The 1990s saw growing activism for civil rights and public visibility, such as the 1993 March on Washington for Lesbian, Gay and Bi Equal Rights and Liberation and the Dyke Marches which began in NYC and spread across the country.

The early 2000s welcomed a united push for marriage equality, after Congress passed the bigoted “Defense of Marriage” Act in 1996. LGBTQ+ people were excluded from the benefits of marriage until the 2015 Supreme Court decision, Obergefell v. Hodges.

My wife and I celebrating the 2015 Supreme Court decision in favor of marriage equality. Submitted photo by Rosemary Rivera.

Recent years have seen the rise of activism for trans rights and trans visibility. Trans people are currently experiencing hateful political attacks by extremists and an ongoing epidemic of fatal violence, especially against Black and Brown trans women.

LGBTQ+ people know that we have to organize, organize, organize – because alone we are vulnerable, but together we are unstoppable.

In Black, Brown and low income communities like the one I grew up in, LGBTQ communities were gathering together and confronting the AIDS epidemic while finding joy in balls where we danced and witnessed Vogue.

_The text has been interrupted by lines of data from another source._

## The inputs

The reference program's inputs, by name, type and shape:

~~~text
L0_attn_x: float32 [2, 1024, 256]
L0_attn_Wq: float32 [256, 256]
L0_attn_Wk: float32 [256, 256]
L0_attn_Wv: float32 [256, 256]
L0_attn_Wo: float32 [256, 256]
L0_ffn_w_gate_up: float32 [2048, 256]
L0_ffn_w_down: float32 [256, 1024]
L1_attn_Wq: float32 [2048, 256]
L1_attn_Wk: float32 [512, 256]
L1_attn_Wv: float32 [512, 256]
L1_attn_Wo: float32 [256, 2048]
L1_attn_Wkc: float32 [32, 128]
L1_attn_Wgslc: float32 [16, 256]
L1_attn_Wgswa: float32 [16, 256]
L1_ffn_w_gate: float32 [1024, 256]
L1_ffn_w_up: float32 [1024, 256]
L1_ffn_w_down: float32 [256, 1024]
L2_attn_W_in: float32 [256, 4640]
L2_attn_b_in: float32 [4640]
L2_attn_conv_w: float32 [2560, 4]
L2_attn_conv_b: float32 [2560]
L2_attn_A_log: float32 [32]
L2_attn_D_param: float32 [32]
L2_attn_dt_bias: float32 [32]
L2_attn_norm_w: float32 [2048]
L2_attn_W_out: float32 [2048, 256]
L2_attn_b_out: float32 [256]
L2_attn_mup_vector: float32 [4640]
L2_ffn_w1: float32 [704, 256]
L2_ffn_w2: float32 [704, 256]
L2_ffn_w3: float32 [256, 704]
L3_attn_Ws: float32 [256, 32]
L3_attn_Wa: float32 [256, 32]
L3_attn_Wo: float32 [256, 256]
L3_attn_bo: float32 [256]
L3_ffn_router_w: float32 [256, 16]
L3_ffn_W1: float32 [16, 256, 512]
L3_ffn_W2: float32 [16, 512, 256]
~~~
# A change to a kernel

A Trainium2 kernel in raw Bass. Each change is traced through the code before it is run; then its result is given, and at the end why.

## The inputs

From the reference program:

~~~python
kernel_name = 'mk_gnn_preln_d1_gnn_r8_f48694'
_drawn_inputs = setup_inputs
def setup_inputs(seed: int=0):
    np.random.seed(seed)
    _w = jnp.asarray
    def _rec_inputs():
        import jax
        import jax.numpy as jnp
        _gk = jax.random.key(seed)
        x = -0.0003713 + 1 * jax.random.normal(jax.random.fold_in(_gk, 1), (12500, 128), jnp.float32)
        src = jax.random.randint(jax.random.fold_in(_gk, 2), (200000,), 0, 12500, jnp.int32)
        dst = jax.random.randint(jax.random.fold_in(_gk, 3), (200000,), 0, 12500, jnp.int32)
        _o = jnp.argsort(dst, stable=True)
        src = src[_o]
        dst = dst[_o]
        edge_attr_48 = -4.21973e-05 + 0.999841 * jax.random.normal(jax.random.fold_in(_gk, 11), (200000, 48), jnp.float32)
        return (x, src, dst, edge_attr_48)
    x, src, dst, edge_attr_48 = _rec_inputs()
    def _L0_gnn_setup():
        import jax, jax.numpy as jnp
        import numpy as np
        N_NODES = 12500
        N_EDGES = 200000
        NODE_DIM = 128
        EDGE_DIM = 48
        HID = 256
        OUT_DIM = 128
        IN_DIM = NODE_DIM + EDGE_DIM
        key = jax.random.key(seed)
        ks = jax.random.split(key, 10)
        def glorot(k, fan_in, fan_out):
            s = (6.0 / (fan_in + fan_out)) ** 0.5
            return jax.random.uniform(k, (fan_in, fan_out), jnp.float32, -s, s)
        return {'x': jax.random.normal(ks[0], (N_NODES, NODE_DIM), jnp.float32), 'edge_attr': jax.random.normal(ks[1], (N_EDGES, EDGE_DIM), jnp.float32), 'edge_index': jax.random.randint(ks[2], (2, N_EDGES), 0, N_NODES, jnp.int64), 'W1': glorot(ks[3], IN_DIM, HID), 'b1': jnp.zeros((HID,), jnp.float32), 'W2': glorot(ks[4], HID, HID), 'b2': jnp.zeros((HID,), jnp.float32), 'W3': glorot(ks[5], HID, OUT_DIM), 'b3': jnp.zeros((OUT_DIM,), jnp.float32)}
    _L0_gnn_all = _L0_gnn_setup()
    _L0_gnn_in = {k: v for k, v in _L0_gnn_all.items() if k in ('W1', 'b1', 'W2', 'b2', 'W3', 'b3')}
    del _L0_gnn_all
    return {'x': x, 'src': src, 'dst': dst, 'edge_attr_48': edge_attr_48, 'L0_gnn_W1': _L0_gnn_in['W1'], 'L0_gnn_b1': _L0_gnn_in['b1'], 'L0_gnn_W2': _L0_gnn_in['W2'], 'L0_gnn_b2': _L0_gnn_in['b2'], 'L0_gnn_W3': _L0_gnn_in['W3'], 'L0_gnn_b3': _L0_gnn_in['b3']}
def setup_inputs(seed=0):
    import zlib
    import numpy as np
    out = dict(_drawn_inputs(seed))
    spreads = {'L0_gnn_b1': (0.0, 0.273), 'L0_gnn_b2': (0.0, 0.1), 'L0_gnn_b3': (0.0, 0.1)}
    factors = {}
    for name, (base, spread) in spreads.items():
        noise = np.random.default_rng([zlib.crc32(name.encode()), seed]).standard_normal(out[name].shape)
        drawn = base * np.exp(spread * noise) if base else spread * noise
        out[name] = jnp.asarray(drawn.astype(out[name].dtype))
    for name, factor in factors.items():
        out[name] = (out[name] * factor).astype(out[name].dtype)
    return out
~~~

Today we have staff that keep that vibrant and beautiful dance alive. The beautiful, rich, colorful, and courageous movements of the LGBTQ+ community should be an inspiration to us all.

We’ve got news for the bigots – we’re here to stay! Society has changed and we won’t go back. They can try, but we’re coming back stronger and on a whole different vibe – because we believe in the power of LOVE!